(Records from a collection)
------------------------------------------------

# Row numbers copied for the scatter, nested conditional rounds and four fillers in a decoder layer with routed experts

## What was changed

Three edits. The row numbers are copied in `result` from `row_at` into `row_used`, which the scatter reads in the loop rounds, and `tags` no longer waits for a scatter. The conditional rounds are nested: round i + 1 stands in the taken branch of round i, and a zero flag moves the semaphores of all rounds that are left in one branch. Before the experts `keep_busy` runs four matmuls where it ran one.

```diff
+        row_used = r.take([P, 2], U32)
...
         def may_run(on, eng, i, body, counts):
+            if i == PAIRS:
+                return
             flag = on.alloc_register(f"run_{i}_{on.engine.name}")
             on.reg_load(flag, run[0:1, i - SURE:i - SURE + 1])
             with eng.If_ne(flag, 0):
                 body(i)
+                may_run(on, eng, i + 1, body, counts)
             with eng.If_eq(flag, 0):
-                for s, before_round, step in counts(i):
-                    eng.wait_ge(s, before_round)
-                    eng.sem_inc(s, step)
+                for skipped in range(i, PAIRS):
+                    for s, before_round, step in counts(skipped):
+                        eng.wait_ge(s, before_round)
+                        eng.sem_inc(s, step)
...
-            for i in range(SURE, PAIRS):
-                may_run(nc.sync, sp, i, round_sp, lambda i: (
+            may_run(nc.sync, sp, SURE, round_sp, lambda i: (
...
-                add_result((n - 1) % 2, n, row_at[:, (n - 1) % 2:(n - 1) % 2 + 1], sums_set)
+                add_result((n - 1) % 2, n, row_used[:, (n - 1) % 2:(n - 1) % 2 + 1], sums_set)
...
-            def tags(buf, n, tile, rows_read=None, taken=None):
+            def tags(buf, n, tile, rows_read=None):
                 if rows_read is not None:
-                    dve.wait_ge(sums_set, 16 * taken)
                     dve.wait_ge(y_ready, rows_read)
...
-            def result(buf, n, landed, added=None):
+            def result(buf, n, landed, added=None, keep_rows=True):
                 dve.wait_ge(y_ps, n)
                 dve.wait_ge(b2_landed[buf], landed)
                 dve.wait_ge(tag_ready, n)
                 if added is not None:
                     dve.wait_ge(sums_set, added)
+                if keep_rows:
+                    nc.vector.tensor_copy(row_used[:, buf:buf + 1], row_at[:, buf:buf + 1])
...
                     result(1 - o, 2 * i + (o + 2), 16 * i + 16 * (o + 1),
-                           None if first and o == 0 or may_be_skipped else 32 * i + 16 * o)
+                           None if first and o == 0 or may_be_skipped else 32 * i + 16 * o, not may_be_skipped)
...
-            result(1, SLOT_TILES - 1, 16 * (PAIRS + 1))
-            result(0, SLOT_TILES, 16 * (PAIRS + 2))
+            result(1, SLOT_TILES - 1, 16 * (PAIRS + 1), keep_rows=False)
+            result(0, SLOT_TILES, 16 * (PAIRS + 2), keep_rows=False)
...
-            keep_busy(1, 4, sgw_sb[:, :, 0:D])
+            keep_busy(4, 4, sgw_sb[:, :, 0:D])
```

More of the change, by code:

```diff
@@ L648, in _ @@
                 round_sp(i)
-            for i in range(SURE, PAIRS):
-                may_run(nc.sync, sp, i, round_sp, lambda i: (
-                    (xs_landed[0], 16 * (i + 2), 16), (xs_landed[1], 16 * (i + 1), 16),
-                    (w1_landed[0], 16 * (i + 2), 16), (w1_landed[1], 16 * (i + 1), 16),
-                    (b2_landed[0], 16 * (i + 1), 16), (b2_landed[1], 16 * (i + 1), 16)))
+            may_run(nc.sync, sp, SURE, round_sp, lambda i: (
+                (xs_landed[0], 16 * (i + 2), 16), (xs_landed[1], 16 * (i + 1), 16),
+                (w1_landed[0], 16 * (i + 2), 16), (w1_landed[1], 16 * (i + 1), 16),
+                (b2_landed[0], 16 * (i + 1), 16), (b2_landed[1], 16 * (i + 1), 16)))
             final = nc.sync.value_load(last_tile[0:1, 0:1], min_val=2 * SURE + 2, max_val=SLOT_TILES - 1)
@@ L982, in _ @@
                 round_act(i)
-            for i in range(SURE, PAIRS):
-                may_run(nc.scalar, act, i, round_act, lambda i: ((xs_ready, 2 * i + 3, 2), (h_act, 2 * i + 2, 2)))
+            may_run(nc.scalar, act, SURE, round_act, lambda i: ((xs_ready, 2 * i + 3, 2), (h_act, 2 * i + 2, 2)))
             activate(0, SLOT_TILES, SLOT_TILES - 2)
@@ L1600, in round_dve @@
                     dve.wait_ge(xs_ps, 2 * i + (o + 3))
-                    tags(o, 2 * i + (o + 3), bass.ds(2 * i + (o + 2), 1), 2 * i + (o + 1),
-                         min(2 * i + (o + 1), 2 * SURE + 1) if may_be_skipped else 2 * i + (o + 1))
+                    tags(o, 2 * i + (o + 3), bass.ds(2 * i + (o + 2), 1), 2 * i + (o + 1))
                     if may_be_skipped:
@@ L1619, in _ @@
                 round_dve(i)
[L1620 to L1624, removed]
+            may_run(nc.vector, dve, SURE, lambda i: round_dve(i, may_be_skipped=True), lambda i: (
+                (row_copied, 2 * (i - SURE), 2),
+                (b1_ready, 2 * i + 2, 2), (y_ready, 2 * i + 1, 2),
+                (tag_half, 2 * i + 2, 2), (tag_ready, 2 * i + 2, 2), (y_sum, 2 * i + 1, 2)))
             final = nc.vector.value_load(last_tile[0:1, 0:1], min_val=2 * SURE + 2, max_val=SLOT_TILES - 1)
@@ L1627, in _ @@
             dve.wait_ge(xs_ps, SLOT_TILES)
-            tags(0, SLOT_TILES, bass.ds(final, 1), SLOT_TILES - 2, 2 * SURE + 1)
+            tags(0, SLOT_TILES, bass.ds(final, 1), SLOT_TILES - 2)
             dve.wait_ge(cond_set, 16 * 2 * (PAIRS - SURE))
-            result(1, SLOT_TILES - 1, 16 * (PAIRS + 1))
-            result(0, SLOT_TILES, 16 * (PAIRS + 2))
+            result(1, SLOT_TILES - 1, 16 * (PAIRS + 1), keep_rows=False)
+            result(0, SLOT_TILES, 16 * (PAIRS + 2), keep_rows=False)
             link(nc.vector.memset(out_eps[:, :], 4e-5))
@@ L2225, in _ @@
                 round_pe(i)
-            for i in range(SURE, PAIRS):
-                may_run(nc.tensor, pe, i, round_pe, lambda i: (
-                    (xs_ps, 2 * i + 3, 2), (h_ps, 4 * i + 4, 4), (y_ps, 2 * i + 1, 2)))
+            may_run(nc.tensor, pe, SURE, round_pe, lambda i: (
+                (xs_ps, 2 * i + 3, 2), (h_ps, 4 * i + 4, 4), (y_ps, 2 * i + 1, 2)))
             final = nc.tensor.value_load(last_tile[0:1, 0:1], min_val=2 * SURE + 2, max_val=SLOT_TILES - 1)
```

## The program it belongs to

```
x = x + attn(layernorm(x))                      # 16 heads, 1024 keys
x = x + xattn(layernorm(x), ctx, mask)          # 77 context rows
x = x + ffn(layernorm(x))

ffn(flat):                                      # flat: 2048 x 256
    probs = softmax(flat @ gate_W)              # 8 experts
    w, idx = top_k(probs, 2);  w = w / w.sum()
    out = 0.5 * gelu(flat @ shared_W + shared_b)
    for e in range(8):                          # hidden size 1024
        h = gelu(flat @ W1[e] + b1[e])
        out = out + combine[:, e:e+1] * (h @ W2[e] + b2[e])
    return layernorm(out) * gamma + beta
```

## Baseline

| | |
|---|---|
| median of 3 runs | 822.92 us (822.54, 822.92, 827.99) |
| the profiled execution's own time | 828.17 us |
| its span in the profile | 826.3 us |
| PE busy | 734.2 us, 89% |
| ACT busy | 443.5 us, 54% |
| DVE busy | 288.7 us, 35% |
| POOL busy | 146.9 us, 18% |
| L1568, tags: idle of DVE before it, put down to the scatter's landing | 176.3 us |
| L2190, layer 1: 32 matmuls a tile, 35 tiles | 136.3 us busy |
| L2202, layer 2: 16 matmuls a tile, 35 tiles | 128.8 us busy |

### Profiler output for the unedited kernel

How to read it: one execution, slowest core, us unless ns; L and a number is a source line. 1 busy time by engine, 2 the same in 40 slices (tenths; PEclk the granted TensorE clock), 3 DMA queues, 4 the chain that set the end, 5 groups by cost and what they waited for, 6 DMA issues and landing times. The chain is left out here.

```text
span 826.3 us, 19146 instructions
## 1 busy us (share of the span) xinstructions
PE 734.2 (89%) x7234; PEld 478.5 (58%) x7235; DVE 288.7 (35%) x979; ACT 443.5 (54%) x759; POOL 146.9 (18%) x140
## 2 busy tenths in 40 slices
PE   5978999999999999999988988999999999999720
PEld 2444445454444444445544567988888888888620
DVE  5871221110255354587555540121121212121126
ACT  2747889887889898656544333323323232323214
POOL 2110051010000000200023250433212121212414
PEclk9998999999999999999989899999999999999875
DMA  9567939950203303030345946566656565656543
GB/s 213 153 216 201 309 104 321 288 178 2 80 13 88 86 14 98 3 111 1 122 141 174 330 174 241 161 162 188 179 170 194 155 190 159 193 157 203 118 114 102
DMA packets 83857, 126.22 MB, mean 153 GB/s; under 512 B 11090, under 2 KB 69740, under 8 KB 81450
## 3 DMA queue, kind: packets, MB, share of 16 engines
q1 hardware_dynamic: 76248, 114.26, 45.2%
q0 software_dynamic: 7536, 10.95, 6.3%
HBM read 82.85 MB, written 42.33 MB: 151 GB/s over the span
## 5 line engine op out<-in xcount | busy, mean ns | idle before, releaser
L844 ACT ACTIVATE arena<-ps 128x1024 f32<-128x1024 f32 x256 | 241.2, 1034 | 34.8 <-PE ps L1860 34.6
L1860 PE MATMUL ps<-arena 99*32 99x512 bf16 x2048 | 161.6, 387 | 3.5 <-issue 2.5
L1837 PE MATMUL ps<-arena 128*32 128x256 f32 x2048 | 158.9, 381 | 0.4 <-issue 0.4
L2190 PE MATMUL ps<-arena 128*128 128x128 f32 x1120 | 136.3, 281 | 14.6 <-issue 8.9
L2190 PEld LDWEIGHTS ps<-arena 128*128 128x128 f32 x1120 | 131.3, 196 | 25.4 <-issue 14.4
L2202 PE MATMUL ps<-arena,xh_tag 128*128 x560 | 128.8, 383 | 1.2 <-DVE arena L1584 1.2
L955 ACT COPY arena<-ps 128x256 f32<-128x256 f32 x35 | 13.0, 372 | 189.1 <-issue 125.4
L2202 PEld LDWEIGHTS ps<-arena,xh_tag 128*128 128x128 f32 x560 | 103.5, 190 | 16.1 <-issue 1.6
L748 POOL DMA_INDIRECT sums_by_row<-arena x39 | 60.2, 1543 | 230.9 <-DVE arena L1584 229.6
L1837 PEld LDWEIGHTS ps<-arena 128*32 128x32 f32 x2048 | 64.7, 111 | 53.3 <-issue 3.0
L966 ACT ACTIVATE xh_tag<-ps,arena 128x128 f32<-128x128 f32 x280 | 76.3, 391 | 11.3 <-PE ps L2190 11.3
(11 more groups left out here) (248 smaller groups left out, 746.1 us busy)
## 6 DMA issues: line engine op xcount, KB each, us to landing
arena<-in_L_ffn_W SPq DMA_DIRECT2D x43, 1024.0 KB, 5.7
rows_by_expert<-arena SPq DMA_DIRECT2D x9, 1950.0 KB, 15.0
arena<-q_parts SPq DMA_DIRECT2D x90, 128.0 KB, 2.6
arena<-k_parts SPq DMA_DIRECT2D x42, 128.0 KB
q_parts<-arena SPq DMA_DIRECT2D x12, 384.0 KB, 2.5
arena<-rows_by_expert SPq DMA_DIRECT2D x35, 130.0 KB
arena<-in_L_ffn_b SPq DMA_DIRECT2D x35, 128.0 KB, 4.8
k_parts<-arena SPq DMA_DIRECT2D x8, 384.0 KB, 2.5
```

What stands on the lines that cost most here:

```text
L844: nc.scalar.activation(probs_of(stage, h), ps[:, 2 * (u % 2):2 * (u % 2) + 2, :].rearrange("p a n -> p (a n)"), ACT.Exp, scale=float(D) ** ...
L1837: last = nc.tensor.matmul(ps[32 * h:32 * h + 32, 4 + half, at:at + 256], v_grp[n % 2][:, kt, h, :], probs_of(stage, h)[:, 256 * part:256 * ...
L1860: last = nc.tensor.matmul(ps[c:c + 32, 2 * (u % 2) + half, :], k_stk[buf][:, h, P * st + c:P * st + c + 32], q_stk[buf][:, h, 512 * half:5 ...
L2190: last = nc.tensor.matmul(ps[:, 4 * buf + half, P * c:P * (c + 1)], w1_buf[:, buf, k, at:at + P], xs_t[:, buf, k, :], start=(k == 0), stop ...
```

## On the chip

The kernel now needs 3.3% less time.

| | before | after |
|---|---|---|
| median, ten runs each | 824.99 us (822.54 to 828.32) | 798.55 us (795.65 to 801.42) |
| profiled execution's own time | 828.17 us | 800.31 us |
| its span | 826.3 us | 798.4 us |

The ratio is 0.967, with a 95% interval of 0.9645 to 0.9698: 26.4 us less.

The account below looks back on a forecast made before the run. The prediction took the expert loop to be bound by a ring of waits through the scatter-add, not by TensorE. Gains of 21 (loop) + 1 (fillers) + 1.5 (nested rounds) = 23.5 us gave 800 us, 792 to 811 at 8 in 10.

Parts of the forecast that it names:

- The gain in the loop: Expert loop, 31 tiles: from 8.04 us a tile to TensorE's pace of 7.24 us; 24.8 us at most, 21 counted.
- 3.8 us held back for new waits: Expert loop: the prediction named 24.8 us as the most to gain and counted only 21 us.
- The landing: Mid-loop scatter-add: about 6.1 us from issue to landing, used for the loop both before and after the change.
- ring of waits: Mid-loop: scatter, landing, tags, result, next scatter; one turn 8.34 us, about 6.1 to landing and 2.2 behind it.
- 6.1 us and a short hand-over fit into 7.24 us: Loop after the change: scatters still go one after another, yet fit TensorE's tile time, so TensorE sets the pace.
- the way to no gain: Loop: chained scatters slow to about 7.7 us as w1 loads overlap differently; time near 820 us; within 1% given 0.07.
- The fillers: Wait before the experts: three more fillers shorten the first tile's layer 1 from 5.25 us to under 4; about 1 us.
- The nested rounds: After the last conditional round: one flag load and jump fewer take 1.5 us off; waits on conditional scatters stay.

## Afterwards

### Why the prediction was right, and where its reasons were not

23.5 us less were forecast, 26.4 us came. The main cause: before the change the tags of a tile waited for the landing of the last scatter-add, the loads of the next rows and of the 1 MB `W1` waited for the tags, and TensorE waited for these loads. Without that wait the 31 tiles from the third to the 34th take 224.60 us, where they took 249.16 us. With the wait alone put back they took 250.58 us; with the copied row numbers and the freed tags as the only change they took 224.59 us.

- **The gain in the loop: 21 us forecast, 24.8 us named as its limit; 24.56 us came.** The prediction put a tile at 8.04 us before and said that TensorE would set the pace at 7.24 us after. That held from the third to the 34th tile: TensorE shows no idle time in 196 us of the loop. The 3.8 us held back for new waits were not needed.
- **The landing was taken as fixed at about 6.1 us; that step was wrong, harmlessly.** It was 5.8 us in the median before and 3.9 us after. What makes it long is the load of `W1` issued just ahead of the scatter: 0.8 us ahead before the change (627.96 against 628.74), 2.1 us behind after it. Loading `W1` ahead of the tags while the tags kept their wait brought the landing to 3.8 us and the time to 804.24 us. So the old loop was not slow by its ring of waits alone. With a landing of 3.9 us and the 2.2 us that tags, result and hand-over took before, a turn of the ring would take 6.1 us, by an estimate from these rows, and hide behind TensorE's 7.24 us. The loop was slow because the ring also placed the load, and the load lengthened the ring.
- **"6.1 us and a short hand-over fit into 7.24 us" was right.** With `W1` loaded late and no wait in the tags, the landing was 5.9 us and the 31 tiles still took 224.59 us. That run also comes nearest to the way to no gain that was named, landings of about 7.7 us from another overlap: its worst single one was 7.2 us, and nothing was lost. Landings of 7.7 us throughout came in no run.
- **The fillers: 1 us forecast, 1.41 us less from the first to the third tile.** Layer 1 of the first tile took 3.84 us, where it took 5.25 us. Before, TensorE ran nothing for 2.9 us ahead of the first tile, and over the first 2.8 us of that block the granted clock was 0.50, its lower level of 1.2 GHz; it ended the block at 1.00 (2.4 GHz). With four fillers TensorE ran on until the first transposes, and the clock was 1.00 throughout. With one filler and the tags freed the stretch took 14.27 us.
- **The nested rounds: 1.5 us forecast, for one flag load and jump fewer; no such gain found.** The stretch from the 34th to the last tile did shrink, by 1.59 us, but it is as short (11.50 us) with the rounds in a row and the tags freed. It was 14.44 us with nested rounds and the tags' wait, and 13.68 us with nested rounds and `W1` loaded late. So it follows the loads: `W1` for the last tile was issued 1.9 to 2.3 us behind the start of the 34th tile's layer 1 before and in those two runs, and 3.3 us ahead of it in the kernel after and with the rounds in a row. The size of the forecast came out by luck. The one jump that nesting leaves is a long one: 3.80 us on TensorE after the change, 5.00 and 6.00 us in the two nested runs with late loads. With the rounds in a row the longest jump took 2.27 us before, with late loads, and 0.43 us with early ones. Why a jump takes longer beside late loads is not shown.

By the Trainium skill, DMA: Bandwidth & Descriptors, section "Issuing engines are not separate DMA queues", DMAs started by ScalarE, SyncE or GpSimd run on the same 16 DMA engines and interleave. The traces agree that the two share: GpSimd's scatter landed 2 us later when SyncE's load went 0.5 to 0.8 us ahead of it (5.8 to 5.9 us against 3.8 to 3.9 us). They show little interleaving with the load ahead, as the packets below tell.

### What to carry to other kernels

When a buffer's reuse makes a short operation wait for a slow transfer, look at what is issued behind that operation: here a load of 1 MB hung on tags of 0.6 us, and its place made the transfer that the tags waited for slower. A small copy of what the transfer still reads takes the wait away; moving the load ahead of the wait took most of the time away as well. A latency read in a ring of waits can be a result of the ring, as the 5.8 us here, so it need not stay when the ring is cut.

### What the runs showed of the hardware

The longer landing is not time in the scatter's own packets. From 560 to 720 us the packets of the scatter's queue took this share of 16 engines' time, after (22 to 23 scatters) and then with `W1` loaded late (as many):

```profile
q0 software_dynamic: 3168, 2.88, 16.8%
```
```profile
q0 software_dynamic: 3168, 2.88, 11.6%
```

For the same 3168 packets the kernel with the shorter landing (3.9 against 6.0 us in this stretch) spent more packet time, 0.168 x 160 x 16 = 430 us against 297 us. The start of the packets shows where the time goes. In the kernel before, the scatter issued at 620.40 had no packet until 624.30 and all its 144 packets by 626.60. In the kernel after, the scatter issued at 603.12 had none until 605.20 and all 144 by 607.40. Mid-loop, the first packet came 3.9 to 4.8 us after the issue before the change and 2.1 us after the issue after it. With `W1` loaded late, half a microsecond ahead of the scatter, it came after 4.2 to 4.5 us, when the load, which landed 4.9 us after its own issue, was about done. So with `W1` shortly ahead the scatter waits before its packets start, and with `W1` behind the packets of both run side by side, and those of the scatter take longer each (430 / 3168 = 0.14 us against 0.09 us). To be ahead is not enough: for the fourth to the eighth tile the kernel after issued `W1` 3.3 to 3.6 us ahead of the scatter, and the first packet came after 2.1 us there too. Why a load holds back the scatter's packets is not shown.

------------------------------------------------

Lines after the one containing "## What was changed" are not wanted; repeat exactly each line above from the first up to and including it.

Finished task —
# Row numbers copied for the scatter, nested conditional rounds and four fillers in a decoder layer with routed experts

## What was changed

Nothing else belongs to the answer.